Why in news?
One of the moving images from today’s India is of migrant workers suddenly feeling desolate in their places of work and desperate to return to their villages, in the aftermath of the COVID-19 outbreak.
We need to plan for an economic growth driven by rising.
Patchy data
- As per 2018 data: Out of India’s total workforce of 471.5 million, only 12.3% are regular workers receiving some form of social security, while the rest are mostly casual workers or petty producers surviving under various degrees of informality.
- A vast majority of migrant workers belong to the category of informal casual workers.
- Available data on the size of the migrant workforce in India are rather patchy.
- According to the 2011 Census, there were 54.3 million persons (workers as well as non-workers) in the country who migrated from one State to the other.
Workers migrate from villages to urban centres as the growth of rural incomes has not kept pace with the rising numbers and aspirations of the young in the countryside. - Between 2005 and 2018, 19.3 million persons left agricultural work in these four States alone and sought job opportunities elsewhere.
Livelihood dependency of Workers
- A majority of the workers who leave villages find themselves in the bottom rung of the urban economy, earning a precarious living as drivers, factory workers, security guards and domestic helpers.
- Their livelihoods are directly or indirectly linked to economic activities that cater to the demand from the relatively affluent people.

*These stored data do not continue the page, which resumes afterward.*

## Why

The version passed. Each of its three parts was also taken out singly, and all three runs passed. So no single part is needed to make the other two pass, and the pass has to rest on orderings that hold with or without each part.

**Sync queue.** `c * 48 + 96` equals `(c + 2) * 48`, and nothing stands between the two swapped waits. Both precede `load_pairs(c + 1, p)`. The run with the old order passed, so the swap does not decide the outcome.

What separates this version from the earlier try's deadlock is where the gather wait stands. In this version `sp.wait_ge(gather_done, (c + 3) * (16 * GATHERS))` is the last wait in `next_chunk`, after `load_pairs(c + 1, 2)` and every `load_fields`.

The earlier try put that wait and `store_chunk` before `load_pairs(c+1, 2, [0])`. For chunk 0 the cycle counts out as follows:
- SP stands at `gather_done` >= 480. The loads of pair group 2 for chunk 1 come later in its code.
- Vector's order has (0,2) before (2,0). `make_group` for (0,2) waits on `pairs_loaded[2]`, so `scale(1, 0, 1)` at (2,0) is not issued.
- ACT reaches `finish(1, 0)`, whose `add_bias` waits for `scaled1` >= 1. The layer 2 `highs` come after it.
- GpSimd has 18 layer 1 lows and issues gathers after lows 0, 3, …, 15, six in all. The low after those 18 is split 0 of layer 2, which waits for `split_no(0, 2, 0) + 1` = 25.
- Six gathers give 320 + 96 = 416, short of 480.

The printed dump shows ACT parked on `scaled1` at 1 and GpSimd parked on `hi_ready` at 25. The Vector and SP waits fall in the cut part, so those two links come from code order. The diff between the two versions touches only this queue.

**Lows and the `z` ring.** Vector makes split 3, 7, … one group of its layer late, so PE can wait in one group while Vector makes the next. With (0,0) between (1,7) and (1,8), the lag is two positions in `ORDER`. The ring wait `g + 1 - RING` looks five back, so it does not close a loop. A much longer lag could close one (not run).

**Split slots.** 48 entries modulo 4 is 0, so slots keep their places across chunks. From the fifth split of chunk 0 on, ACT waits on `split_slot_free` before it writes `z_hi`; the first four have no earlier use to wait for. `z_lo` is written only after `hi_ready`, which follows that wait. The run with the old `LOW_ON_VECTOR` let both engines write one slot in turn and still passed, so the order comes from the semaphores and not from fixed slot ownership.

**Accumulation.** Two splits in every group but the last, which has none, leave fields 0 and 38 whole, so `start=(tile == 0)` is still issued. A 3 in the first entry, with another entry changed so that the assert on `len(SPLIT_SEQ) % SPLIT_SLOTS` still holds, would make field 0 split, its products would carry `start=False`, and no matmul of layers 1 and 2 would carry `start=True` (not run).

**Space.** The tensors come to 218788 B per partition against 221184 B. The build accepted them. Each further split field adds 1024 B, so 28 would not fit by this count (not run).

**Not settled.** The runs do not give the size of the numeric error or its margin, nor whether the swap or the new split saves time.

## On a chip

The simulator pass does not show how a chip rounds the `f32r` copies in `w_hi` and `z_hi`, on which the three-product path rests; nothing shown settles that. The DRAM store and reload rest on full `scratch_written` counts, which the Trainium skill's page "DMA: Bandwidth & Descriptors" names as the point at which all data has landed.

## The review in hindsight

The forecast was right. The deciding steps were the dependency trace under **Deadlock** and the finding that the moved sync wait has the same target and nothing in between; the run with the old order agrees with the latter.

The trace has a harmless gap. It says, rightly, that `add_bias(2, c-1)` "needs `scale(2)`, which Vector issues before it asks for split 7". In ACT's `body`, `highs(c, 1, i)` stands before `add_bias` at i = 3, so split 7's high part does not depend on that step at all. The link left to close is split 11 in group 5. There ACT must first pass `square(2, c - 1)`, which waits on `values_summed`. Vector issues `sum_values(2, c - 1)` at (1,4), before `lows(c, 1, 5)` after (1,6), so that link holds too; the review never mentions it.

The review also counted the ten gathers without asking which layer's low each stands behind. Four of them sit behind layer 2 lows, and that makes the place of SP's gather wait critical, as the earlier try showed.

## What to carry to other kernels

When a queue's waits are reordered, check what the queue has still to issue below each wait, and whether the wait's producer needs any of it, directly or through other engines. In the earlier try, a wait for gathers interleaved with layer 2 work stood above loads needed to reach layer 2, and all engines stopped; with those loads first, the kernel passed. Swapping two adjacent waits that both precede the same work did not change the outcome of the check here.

Need to widen the demand base
- According to the official consumption-expenditure surveys (for 2011-12), the richest 5% accounted for as much as 64.4% of the value of overall consumption of durable goods (such as of furniture or refrigerators) in urban India.
- The share of consumption of such goods by the poorest 50% was only 13.4%.
How to overcome reduced demand / consumption?
- The COVID-19 pandemic is set to cause long-term disruptions to the existing structure of demand dominated by the consumption of a privileged few.
- The crisis in the economy can be overcome only by widening the sources of demand, by raising the consumption of and investment for the poor.
- Firms should assist in raising workers’ wages and incomes, and thereby, in enlarging the size of the markets.
- It is critical that governments increase spending on the economy, in areas such as infrastructure and innovation.
- The ideas of John Maynard Keynes during the great depression of the 1930s that Government spending can boost the spirits of private investors had helped to fuel an unprecedented economic boom in the U.S. and European countries.
- A striking feature of this ‘golden age of capitalism’ was that the real wages kept rising, providing the much-needed succour to the working classes.
- A massive expansion in government spending will uplift workers’ skills as well as their incomes and purchasing power.
Conclusion
A grave challenge to future growth is the ageing demographic structures in most parts of the globe.
Lifting the wages and the spirits of the wearied Indian worker could just be the dose required to bring cheer to the Indian and the global economies.